Also those with one string to their bow (property) run the risk and impacts of being a mono-culture.

History is no indication of future returns....interesting thing if you look at data from the Great Depression until today apparantly bonds have done as well as shares.......

The cash holders are at present contarian....so you are trying to say you are a contarian's contarian.  A classic contarian is Hugh Hendry, interesting thing he now thinks the US will see a resurgence due to shale plays ie energy, I dont agree I think shale will flop so I guess that indeed makes me a contarian's contrian......I will go with Foss.

Cash is only King while going into a recession/depression and while hard assets drop in price....Im not aware of anything/one that says cash is king for decades.

So I'll map out say the next two decades.....

Be in cash now no debt IMHO.....we will see a 5 or 6 year drop of 10% min per annum....so property could easily be worth 25~40% of today's prices.....so a $400k houce == $150k house....the only Q is when does that panic start as Hugh Hendry says its single digits (years).

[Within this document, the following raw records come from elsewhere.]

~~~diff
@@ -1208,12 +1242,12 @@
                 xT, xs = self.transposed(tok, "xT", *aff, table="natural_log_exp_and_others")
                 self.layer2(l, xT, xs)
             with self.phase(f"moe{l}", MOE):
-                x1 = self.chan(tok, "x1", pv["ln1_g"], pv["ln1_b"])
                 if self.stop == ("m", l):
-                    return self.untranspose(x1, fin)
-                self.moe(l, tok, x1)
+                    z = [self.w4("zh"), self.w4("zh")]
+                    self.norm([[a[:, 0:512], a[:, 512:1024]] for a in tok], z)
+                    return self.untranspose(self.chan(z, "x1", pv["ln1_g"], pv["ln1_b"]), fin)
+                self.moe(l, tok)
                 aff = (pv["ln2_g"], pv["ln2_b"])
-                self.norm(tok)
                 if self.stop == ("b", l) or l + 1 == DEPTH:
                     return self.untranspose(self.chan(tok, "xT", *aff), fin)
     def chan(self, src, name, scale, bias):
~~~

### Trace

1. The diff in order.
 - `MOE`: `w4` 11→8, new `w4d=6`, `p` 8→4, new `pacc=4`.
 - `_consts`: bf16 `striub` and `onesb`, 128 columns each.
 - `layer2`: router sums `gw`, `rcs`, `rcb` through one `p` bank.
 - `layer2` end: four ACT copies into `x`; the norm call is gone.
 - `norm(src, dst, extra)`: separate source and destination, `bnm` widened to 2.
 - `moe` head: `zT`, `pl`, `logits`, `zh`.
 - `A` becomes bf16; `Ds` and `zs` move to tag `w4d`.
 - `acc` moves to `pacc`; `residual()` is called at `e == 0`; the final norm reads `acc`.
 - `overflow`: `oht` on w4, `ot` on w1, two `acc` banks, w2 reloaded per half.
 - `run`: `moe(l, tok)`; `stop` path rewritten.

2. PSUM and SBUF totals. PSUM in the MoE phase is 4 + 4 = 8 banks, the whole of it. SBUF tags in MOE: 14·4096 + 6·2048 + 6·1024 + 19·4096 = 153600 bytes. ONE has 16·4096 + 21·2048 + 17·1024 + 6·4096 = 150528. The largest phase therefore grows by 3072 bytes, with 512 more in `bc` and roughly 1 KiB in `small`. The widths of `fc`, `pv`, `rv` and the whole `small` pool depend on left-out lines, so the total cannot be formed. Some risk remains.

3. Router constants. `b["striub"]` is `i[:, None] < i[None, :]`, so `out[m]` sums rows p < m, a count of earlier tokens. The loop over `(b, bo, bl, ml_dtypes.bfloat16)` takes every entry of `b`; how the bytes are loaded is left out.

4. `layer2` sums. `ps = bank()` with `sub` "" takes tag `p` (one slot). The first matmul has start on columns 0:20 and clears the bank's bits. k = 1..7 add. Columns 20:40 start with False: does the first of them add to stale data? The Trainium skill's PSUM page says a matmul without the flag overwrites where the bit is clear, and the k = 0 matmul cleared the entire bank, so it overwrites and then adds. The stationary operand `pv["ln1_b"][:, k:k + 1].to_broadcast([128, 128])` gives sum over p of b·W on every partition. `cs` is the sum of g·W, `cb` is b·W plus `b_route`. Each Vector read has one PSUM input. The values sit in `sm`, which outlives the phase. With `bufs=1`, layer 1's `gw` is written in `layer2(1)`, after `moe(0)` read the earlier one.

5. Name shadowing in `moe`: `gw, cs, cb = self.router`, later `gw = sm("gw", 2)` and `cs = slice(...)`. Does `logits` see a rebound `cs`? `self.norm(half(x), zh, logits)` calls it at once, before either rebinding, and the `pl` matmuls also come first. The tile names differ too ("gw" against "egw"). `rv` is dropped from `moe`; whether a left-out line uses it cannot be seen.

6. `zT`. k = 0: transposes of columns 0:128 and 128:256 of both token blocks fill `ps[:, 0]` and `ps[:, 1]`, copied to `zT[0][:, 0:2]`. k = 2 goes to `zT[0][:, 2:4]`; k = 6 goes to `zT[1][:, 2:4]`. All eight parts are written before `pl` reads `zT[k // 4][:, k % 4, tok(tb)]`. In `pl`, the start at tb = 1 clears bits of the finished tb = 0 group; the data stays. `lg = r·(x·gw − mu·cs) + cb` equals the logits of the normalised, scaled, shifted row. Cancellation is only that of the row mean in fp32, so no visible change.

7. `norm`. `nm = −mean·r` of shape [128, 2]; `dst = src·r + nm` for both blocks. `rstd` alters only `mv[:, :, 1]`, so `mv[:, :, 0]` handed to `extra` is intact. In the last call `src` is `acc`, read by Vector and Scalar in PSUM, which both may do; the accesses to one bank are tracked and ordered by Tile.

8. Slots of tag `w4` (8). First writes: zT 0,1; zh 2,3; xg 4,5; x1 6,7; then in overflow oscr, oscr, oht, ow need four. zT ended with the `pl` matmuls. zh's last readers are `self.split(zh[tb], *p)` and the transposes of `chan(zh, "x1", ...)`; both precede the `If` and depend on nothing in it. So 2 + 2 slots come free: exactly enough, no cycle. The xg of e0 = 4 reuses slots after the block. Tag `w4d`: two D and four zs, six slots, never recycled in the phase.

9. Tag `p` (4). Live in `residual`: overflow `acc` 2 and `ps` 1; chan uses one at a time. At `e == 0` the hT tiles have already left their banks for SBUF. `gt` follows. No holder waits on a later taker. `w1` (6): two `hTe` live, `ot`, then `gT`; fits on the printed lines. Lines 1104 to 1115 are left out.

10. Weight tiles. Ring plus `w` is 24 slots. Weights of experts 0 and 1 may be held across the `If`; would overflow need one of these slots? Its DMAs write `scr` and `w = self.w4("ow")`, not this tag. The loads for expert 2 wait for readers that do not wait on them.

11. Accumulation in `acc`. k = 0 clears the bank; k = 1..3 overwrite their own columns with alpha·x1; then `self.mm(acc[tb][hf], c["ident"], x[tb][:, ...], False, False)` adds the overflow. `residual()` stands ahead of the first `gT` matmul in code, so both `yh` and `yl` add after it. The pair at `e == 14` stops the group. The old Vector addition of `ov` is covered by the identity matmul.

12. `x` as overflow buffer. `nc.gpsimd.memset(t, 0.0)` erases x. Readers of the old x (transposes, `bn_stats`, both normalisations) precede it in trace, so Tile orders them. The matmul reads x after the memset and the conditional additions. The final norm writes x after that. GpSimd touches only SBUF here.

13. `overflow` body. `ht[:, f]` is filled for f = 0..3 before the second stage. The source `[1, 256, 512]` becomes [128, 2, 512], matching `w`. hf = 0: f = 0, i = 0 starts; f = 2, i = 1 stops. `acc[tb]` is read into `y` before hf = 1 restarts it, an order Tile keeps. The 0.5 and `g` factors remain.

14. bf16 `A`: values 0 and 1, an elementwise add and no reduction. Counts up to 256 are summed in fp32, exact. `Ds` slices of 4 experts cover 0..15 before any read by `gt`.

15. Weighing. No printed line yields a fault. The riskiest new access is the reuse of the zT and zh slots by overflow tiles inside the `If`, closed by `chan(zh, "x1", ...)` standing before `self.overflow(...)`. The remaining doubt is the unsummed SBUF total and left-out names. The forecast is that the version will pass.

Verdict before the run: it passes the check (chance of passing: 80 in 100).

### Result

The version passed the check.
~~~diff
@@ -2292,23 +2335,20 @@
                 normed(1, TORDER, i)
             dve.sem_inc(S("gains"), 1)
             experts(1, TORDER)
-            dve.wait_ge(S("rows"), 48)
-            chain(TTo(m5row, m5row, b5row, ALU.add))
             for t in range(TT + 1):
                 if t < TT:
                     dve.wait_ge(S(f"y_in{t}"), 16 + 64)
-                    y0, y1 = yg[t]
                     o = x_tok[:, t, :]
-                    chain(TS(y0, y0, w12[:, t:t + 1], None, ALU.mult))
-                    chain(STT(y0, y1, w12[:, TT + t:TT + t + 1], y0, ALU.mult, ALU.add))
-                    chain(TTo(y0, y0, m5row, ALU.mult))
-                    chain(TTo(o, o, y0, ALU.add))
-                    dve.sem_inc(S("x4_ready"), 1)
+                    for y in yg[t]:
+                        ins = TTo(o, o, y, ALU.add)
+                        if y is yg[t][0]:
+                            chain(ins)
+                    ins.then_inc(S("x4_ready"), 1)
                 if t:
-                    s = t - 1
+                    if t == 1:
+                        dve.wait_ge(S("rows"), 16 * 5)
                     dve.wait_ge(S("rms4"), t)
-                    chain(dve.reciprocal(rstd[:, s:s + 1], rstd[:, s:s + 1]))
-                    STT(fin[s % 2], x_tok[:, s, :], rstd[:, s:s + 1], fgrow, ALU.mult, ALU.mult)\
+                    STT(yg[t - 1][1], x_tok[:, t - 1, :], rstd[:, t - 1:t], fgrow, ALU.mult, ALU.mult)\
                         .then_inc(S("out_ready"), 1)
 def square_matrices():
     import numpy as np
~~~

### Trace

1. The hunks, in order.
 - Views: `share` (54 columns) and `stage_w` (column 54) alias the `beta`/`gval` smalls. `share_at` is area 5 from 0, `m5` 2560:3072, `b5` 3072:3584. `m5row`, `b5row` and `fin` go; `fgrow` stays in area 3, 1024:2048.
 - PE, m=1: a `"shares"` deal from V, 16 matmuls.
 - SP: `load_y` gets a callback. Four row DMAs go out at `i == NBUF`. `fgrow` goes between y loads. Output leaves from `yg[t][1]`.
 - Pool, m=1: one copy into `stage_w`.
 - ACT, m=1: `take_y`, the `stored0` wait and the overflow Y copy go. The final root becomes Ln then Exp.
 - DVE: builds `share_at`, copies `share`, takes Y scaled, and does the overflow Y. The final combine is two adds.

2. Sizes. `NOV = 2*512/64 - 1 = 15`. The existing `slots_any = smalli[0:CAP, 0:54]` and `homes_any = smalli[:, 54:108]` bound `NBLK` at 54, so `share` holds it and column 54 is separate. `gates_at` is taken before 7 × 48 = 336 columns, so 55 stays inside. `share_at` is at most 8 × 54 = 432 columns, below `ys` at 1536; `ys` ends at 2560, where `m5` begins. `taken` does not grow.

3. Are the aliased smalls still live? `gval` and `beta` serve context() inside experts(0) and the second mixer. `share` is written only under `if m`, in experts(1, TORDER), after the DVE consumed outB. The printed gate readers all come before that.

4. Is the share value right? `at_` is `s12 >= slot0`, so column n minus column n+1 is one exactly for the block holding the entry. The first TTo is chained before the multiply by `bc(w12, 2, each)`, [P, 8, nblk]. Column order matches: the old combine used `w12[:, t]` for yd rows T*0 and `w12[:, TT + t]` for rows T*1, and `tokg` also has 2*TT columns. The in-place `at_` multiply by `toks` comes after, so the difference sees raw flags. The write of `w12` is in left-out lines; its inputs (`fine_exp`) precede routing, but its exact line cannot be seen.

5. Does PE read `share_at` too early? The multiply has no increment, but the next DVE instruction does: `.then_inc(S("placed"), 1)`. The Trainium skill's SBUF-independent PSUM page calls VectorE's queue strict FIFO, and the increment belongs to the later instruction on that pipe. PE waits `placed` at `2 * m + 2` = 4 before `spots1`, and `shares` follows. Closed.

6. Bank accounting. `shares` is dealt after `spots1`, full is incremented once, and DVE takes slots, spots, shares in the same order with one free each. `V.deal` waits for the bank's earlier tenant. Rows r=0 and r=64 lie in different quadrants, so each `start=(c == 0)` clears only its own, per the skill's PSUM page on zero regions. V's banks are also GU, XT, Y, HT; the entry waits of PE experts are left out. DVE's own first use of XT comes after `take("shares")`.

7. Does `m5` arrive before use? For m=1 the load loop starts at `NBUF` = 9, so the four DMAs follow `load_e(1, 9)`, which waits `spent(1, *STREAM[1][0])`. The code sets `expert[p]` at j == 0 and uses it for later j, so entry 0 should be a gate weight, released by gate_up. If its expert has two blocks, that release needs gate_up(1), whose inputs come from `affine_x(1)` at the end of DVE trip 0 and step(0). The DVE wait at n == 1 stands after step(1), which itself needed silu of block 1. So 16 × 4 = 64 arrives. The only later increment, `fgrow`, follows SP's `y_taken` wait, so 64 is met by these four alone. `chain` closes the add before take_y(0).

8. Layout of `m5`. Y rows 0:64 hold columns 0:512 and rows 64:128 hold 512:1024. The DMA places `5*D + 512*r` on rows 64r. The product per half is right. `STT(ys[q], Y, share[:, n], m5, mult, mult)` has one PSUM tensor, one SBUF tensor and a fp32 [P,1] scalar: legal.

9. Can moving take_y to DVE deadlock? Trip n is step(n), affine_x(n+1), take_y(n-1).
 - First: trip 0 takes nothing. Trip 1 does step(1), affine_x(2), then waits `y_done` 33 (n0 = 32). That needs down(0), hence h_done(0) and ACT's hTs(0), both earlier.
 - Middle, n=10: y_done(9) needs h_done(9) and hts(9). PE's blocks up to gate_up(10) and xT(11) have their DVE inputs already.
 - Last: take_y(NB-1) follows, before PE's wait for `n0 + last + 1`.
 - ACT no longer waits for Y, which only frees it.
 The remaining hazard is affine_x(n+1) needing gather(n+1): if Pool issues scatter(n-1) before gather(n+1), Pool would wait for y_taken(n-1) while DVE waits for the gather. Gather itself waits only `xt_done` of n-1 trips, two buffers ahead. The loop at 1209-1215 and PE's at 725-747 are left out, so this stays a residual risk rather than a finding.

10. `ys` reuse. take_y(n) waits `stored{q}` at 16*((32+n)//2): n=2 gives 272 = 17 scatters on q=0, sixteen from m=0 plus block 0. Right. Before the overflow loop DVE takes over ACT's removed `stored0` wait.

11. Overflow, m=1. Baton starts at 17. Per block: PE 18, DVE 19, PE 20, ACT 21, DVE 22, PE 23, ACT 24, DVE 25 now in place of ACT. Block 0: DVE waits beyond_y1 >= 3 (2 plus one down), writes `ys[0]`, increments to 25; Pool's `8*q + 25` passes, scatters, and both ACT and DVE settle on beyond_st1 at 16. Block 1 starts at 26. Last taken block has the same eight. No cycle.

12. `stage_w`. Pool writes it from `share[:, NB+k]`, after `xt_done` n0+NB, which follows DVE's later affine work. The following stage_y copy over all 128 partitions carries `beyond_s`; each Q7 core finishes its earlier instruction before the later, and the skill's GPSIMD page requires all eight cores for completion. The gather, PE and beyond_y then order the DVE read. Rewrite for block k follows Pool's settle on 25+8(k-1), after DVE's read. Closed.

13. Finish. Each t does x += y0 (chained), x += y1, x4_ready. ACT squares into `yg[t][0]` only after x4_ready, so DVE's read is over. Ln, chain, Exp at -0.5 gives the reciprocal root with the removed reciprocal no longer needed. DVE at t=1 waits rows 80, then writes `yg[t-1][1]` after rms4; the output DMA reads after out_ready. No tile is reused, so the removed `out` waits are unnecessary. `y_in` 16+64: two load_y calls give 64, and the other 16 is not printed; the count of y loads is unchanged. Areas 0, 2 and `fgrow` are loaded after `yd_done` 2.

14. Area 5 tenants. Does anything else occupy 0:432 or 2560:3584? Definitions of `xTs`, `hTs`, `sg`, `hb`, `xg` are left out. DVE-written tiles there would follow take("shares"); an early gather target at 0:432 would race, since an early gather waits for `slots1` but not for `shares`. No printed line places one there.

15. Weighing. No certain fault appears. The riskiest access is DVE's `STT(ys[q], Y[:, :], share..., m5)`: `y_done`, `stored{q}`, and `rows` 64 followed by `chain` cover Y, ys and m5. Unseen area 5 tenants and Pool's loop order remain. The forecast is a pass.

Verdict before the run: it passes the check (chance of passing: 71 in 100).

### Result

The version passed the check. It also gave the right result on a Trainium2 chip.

The risk is banks collapsing and big time taking out "cash" given everything is leveraged to the hilt and a bubble safety seems almost moot.

Once on the bottom Govn's will be broke, banks that have not gone out of business will be desperate to claw income, time to hide/commit that cash, a few years of that....so at that point you want to leave cash and move into something hard such as property that as you said Bob Jones said is cash flow positive.

The final chapter is the most...um.....interesting....will we see inflation? that precludes a recovery....a saw tooth effect is most likely, but a downward trend folowing oil output decline.

Yes Ive sold my shares and they have dropped 15~20% since then. Seems I sold at a decent point in time, though a year earlier would have seen 10% more cash return.

Trends as a guide are history, Peak oil will see to that its a paradgym shift .....so being liquid and having no debt and protecting yourself from Govn's et al "stealing it" will prove challenging.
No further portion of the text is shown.